Ces quatre fondamentaux devront être mis en place opérationnellement d’ici à la fin de l’année.
L’IA générative va transformer l’ensemble de métiers du groupe. Quelles sont les familles de cas d’usage envisagées ?
Nous avons quatre grandes familles. La première est celle de la relation client qui permet d’améliorer la connaissance client de manière à les conseiller de façon plus personnalisée. Les assistants virtuels nous intéressent plus particulièrement pour répondre aux questions des clients à tout moment.
Une deuxième grande famille est celle de l’informatique avec la capacité à générer soit du code, soit de la documentation de code, de manière plus efficace, avec moins d’erreurs.
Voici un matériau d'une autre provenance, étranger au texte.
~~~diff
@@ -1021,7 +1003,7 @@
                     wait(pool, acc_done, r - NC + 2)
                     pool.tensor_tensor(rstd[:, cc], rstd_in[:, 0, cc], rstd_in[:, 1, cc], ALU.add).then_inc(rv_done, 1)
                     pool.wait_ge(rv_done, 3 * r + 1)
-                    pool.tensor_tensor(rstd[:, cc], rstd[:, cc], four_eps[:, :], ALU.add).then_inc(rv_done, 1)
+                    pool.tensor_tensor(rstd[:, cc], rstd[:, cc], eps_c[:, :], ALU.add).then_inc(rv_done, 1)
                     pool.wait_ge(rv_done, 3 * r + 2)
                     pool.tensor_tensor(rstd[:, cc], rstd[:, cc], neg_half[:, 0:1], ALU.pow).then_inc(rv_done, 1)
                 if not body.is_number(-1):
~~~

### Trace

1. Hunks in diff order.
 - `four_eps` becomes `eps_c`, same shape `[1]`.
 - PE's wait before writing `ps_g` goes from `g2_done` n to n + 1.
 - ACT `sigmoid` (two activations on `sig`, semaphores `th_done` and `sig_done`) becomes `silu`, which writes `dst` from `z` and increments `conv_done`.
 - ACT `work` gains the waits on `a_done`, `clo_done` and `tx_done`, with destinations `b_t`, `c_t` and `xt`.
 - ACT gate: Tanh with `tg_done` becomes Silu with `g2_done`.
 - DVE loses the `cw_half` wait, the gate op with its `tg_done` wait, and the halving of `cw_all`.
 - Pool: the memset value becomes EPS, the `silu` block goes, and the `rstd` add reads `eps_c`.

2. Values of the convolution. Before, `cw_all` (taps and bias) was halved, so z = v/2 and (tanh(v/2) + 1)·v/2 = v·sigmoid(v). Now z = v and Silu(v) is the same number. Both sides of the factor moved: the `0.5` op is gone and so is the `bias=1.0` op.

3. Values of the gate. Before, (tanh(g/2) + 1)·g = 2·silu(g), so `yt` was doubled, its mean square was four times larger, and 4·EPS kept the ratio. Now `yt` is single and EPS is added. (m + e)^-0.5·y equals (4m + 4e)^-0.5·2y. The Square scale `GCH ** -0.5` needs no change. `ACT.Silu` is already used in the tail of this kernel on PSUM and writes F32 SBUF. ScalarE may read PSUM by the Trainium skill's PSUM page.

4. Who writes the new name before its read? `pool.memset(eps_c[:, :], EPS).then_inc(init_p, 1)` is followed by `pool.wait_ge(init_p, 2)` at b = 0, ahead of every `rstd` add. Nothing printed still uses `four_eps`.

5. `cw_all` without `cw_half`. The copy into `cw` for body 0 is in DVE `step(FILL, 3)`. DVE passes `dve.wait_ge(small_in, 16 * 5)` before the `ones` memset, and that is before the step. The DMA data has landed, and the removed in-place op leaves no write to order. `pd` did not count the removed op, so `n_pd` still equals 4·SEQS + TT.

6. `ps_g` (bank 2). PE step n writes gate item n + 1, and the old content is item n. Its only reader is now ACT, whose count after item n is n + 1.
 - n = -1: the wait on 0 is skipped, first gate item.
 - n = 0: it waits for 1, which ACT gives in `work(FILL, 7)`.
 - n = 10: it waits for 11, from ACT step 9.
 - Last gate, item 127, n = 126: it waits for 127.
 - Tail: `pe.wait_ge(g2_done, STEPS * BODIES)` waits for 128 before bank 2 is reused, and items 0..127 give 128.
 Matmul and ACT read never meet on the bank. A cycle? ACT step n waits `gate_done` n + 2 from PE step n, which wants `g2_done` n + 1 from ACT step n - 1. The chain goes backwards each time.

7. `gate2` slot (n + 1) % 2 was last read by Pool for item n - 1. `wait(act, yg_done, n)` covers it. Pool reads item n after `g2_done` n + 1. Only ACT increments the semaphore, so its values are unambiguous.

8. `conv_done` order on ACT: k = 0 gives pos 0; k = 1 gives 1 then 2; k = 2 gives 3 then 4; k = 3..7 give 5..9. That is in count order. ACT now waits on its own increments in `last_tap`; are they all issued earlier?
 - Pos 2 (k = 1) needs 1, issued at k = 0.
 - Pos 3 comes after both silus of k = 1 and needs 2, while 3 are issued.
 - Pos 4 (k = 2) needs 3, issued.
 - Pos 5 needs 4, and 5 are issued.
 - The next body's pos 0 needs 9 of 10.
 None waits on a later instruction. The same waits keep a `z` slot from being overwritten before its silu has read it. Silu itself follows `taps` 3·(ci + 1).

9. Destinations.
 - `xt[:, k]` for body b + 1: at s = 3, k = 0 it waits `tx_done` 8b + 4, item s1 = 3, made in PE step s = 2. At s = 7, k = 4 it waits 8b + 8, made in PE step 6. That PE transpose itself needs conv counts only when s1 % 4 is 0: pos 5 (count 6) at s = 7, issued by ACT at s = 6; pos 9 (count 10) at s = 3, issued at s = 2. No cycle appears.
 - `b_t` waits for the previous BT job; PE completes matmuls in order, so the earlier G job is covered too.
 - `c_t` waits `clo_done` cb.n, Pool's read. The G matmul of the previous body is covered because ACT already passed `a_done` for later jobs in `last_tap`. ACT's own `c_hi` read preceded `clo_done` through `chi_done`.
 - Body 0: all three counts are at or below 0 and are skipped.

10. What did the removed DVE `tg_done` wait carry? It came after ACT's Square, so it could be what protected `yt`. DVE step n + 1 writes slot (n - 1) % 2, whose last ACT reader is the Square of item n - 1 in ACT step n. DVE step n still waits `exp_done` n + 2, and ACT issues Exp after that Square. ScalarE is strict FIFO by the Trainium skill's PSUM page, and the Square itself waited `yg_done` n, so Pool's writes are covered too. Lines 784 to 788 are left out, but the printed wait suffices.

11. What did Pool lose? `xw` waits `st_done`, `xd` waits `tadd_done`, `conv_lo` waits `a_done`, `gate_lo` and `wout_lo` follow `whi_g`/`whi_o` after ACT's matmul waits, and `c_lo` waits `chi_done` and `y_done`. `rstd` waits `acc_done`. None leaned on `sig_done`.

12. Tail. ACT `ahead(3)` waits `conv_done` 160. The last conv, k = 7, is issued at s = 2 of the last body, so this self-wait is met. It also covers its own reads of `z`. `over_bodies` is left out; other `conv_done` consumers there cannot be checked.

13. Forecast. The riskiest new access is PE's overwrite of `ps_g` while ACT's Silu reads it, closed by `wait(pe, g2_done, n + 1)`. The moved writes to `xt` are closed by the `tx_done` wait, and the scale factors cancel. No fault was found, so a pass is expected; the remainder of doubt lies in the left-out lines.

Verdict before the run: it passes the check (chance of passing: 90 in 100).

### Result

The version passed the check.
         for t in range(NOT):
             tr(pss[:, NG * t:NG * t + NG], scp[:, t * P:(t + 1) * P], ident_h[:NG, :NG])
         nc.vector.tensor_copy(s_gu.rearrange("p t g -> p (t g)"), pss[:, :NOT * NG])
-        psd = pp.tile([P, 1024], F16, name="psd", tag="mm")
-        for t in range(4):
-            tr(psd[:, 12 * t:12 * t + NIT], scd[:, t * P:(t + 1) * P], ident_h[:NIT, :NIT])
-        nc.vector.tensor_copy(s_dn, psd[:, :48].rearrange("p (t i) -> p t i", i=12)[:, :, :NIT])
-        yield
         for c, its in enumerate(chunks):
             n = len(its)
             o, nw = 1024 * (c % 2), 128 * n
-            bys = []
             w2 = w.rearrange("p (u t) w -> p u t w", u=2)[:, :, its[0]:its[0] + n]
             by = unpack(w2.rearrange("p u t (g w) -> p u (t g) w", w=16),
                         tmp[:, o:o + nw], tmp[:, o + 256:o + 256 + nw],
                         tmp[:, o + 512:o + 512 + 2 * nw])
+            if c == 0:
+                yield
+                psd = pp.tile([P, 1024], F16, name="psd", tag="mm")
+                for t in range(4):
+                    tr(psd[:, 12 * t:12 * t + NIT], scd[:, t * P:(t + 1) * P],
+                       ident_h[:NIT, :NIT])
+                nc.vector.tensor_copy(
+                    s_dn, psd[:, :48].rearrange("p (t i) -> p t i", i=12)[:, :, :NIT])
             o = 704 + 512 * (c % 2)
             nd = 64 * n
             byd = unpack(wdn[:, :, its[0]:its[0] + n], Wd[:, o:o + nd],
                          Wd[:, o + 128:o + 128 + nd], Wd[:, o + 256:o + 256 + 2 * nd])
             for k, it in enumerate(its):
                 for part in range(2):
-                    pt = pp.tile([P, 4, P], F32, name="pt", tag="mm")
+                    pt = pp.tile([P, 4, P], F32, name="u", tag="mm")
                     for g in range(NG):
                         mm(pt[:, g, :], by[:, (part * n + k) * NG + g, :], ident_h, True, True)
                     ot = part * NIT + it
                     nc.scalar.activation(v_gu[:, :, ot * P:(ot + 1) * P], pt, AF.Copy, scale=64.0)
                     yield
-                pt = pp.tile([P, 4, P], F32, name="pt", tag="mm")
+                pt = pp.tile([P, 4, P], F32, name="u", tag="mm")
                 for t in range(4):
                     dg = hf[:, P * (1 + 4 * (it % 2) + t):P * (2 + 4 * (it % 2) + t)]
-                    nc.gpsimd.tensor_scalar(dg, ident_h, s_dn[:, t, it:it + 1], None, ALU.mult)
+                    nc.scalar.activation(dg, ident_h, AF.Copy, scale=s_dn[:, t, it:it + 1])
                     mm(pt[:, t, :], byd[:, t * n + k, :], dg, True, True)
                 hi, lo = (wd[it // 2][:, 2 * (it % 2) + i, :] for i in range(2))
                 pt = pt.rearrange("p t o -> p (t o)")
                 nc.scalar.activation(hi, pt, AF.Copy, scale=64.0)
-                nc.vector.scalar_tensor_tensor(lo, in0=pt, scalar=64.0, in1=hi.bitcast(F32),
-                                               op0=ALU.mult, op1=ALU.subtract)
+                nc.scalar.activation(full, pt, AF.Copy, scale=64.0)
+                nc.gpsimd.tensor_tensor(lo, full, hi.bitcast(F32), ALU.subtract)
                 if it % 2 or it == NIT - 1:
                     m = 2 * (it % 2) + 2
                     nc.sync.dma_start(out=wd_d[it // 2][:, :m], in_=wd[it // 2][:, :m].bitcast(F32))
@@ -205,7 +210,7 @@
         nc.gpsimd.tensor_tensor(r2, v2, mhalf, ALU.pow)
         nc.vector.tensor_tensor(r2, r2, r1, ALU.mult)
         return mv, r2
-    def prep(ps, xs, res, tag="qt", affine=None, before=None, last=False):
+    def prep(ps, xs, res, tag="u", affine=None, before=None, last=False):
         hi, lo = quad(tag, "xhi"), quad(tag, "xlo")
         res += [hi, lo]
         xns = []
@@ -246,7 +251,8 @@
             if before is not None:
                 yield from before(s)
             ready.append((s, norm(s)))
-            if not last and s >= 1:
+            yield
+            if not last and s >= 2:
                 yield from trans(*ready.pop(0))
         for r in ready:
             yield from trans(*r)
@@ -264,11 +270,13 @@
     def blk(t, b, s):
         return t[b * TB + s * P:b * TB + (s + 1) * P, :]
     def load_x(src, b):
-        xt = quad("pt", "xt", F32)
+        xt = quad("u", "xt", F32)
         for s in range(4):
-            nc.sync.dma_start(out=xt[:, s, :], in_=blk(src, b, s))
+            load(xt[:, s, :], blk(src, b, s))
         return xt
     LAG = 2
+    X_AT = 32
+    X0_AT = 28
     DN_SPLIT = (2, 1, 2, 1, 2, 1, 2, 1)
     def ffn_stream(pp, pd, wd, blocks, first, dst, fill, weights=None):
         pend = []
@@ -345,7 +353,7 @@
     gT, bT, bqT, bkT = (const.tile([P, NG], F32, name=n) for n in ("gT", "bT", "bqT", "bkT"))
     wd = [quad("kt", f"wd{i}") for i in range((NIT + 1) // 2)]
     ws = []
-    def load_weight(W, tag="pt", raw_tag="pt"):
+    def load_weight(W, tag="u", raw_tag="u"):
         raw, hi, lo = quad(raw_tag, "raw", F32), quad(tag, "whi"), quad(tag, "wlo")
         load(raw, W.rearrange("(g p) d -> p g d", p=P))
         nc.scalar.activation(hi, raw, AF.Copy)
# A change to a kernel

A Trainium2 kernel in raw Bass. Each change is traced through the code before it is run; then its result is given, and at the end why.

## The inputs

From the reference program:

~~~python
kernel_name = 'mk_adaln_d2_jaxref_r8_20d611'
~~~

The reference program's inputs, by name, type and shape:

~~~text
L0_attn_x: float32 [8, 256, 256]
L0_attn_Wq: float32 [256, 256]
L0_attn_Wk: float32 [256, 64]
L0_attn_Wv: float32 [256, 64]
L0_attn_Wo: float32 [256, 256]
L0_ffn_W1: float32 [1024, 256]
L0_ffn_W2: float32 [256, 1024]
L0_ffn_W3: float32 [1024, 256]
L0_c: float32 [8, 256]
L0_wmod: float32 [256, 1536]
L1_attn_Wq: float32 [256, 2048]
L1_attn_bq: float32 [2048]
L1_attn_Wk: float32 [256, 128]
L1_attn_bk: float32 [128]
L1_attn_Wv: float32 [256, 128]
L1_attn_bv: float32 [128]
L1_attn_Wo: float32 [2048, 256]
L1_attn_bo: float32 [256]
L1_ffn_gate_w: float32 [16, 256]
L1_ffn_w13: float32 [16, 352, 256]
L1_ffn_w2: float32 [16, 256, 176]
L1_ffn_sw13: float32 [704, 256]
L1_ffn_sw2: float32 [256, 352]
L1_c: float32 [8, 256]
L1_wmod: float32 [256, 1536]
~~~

Mais aussi la surveillance de nos systèmes avec l’analyse prédictive des pannes.
La troisième famille est relative aux activités de marché. Comment des modèles plus puissants permettent d’analyser des signaux faibles et d’assister le travail en salle de marché.
La dernière famille est plus générique autour de l’interprétation, la compréhension de documents et la rédaction. On peut imaginer des cas d’usage d’analyse de risque de crédit qui font gagner du temps sur la constitution du dossier avant d’apporter son expertise pour affiner la recommandation. On pourra aussi, par exemple, analyser l’ensemble de nos contrats avec nos fournisseurs pour s’assurer que les réglementations sont respectées.
Selon une étude de Citi, les bénéfices du secteur bancaire mondial pourraient augmenter de 9 % grâce à l’adoption de l’IA en 2028. Quels sont les gains de productivité attendus avec l’IA générative ?
Nous n’avons pas calculé précisément l’impact de l’IA générative, mais on estimait déjà que l’IA allait générer pour BNP Paribas 500 millions d’euros de création de valeur à horizon 2025 grâce à 1000 cas d’usage.
Suite à l’accord avec Mistral AI, nous réévaluons à la hausse ce nombre à horizon 2026, avec encore plus de création de valeur sous forme de revenu annuel additionnel, de processus plus efficace ou de marketing plus pertinent qui génère plus de revenus avec une sélection des clients plus affinée et une charge de risque en diminution.
Cela va-t-il avoir un impact sur les effectifs ?
La question de l’emploi se pose pour toutes les révolutions technologiques.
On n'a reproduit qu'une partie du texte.